Auteur de plusieurs romans et essais, surnommée lors de ses débuts fracassants en 1972 la Françoise Sagan américaine, Joyce Maynard, 55 ans, vit désormais entre la Californie et le Guatemala.
Plébiscité par une critique américaine unanime, ce Long week-end marque aussi la redécouverte d'un écrivain.
Dans «Long Week-End», un roman hilarant, Joyce Maynard raconte les amours d'une mère célibataire et d'un détenu en cavale...
Avec un sens inné de la description du cauchemar américain (le quotidien des classes moyennes) et un talent époustouflant pour mettre en valeur le grotesque des situations, Joyce Maynard raconte ces quelques jours de flottement sentimental et criminel, où l'on ne sait plus qui, de Frank ou d'Adele, ces deux inadaptés fondamentaux, est au fond l'otage de l'autre.
Mieux vaut oublier ce que l'on sait de Joyce Maynard, 55 ans, qualifiée de "Françoise Sagan américaine" à ses débuts, en 1972, pour apprécier son nouveau roman. C'est d'ailleurs sans connaître l'identité de l'auteur que la critique a encensé Long week-end outre-Atlantique, où il est paru l'année dernière...
Voilà vraiment un livre très réussi, au ton très juste, à l'issue aussi dramatique que poignante. Joyce Maynard se met parfaitement dans la peau de son jeune narrateur, que ces quelques jours intenses feront brusquement grandir.
D'un fait divers, Maynard tire une tragédie au ralenti, un malentendu cerné de pelouses régulièrement tondues, une parenthèse que personne au fond n'a le droit de juger.
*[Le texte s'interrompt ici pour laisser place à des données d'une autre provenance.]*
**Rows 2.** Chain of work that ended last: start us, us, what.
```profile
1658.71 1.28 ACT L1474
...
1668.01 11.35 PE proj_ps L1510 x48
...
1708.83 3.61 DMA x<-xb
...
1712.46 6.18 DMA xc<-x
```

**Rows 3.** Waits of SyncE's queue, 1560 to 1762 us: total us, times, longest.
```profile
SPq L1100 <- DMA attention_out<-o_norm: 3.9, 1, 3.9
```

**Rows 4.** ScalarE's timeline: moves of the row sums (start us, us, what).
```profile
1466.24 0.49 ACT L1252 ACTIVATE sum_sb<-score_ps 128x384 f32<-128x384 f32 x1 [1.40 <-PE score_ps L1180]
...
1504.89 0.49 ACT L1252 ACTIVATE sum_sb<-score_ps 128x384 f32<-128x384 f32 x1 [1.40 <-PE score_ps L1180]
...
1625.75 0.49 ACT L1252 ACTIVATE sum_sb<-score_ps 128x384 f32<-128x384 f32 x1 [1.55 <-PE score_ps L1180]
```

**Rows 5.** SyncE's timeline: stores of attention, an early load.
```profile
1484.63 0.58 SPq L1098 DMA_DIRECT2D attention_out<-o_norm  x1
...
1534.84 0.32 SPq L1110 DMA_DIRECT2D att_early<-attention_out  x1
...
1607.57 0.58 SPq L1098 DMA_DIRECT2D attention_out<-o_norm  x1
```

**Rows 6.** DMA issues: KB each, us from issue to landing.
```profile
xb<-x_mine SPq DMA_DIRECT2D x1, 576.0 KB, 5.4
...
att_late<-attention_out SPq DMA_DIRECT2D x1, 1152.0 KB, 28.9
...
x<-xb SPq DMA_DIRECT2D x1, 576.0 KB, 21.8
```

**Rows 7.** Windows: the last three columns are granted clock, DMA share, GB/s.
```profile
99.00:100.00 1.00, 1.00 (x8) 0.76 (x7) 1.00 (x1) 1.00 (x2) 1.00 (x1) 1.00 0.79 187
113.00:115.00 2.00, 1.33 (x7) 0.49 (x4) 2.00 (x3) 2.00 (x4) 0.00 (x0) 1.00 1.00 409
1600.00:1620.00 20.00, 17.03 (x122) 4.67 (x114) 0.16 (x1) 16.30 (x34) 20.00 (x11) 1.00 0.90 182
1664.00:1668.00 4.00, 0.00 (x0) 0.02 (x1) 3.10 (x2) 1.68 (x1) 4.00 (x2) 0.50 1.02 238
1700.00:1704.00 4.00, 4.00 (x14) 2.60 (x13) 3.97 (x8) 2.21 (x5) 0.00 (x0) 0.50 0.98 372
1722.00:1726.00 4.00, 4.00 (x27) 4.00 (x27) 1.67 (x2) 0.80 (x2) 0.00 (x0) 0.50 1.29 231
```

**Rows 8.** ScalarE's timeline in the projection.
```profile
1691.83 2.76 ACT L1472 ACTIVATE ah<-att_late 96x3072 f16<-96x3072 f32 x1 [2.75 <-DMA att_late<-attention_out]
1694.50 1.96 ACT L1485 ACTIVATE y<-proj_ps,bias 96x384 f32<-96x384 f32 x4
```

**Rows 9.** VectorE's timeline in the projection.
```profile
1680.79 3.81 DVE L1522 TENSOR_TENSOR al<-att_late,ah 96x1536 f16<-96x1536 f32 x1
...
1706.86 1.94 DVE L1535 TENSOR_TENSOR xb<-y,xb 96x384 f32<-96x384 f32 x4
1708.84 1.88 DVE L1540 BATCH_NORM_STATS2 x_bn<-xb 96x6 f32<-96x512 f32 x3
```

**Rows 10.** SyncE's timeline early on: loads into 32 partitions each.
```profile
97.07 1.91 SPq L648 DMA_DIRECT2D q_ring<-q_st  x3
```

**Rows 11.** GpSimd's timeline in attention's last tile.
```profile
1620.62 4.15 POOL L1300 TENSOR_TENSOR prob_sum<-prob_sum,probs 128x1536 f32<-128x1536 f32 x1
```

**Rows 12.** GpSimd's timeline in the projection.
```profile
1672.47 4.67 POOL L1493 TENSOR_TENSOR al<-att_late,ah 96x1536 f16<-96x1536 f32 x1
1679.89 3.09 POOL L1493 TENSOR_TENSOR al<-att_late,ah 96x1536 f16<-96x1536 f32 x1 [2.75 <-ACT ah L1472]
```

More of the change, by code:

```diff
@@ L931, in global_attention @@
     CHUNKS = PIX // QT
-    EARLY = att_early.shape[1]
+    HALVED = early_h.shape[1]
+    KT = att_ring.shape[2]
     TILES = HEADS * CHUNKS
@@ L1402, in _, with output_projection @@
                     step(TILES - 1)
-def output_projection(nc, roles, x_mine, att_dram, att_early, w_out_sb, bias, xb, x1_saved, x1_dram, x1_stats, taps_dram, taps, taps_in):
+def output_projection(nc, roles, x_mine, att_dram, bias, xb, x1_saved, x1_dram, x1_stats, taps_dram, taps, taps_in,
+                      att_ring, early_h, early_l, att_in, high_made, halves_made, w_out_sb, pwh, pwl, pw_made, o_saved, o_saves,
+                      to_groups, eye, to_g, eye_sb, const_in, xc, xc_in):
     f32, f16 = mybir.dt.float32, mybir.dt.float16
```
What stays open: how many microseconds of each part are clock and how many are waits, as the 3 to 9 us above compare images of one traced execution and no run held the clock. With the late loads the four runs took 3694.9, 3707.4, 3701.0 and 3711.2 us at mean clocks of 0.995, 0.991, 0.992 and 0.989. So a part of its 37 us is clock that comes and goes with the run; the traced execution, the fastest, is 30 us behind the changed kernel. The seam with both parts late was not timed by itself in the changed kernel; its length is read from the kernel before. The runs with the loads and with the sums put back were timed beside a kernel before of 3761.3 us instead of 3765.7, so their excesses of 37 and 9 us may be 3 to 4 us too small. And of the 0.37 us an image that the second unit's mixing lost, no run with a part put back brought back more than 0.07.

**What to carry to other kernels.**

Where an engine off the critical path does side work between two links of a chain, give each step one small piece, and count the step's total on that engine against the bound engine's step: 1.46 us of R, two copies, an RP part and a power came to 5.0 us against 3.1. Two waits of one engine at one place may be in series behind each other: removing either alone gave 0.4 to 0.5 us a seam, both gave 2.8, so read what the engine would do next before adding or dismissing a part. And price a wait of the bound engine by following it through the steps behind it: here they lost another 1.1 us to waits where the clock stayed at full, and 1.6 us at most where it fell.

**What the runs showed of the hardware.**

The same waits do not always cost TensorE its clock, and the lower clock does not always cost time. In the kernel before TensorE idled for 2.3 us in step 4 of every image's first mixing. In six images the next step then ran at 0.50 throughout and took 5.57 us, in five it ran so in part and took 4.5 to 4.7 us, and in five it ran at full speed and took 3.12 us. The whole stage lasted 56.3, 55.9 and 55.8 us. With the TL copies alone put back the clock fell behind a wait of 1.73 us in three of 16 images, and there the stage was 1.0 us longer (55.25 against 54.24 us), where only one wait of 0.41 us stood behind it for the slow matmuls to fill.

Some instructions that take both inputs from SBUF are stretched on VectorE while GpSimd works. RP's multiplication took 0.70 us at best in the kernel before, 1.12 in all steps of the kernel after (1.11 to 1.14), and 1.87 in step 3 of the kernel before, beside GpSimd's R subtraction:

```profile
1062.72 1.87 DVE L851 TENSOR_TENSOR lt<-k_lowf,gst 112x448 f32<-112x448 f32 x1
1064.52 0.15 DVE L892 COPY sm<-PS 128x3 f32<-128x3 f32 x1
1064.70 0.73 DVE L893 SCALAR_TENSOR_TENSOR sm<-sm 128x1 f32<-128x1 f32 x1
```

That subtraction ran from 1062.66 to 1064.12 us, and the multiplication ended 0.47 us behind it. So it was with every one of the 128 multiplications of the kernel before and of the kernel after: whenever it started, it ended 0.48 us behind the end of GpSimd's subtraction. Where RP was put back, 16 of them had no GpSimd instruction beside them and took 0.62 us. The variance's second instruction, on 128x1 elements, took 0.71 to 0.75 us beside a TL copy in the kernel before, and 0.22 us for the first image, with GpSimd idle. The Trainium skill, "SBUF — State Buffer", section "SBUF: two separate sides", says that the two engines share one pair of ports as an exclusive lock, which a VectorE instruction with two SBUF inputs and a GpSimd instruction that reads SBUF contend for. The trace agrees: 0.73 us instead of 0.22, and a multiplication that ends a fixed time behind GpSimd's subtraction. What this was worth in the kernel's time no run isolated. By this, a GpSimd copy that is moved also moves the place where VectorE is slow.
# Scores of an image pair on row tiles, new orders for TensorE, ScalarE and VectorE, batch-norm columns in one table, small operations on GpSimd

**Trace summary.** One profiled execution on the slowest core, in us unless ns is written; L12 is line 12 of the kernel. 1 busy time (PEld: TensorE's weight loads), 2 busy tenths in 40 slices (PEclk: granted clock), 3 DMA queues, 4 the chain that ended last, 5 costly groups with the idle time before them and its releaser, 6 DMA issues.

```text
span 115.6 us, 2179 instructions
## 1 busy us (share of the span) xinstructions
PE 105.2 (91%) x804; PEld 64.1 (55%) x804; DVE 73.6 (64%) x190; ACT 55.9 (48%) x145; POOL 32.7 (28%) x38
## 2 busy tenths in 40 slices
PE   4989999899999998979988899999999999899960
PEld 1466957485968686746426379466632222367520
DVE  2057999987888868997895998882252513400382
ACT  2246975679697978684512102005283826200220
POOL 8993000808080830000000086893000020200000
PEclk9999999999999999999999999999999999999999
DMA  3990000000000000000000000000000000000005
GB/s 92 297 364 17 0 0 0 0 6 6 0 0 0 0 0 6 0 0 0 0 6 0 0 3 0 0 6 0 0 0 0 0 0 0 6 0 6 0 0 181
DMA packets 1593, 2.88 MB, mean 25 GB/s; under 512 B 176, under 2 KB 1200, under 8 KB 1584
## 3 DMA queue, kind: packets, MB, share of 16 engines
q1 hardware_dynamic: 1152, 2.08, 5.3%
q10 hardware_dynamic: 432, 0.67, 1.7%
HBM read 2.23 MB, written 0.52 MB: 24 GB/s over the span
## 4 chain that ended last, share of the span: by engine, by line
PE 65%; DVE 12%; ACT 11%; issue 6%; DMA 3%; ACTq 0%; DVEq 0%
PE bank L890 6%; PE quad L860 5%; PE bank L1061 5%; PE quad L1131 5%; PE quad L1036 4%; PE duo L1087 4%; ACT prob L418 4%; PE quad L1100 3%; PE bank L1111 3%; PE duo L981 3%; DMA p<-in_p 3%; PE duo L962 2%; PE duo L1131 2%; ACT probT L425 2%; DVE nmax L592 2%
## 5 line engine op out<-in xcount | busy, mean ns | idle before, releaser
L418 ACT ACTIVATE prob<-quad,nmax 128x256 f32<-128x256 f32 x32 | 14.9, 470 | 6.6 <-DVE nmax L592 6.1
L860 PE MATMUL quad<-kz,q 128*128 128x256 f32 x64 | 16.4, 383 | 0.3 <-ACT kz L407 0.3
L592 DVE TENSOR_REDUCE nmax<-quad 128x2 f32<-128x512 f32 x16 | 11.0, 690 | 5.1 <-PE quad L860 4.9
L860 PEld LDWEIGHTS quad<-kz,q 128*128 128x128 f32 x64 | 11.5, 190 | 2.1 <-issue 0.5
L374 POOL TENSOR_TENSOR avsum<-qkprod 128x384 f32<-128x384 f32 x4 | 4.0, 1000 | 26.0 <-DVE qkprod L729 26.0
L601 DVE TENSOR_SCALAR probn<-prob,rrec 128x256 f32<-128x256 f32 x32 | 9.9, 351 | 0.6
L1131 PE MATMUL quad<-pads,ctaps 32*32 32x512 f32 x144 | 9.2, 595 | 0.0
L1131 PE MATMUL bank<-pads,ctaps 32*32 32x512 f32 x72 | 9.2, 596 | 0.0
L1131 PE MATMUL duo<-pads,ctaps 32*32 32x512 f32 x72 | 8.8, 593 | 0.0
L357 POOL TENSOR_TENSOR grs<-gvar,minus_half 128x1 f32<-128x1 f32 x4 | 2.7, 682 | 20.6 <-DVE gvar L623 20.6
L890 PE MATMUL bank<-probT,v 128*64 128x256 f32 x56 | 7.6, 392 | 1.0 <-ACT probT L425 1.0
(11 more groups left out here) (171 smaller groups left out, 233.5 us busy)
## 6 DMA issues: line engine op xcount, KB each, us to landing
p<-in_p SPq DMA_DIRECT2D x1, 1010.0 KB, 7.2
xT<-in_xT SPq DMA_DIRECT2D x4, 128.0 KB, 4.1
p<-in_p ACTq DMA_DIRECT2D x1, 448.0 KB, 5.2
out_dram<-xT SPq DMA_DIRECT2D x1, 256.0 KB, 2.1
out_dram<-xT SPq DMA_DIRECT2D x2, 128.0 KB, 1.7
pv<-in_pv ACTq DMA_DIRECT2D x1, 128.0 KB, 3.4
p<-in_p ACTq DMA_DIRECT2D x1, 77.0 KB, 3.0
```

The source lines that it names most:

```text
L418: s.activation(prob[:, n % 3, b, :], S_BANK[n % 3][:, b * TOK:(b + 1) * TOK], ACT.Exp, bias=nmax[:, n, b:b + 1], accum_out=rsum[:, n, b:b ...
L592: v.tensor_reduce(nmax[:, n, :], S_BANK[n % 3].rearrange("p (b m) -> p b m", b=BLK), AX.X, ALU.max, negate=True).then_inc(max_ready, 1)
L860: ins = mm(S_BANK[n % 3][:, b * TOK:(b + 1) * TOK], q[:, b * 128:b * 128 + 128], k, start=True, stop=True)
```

Il n'y a que les écrivains pour deviner ce qui se déroule dans ces cas-là. Pour les autres, il s'agit de trois lignes dans un journal, à la rubrique Société. C'est beaucoup plus que cela : des après-midi soudain lumineux, la certitude que la vie prend enfin sa vitesse de croisière, des heures que les héros conjugueront à l'imparfait...
On reçoit Long Week-end comme une claque. Joyce Maynard a retrouvé des bribes de temps perdu, ces instants qui paraissaient enfuis à jamais, ces sensations qui étaient trop compliquées pour mettre des mots dessus. Elle fait ça l'air de rien, comme quand elle évoque les enfants de divorcés. «Où que soit votre foyer existent toujours l'autre endroit, l'autre personne qui vous appellent. Viens. Reviens.» Il paraît que Jason Reitman (Juno) envisage de tourner le film. Normalement, ça ne devrait pas être mal.
Comment un livre sur l'enfermement peut-il être aussi élastique et oxygéné, allègre et solaire ?...
D'une grandeur d'âme exemplaire, les personnages ont l'art de l'analyse in petto. Ruminées avec candeur, leurs petites remarques sur les autres et sur eux-mêmes rythment en sourdine cette aventure initiatique qui n'a qu'un moteur, qu'une vibration : «qu'il se passe quelque chose». Rien d'étonnant à ce que ce livre haletant, et très visuel, ait déjà été repéré par Jason Reitman, qui vient d'en tourner l'adaptation pour le cinéma.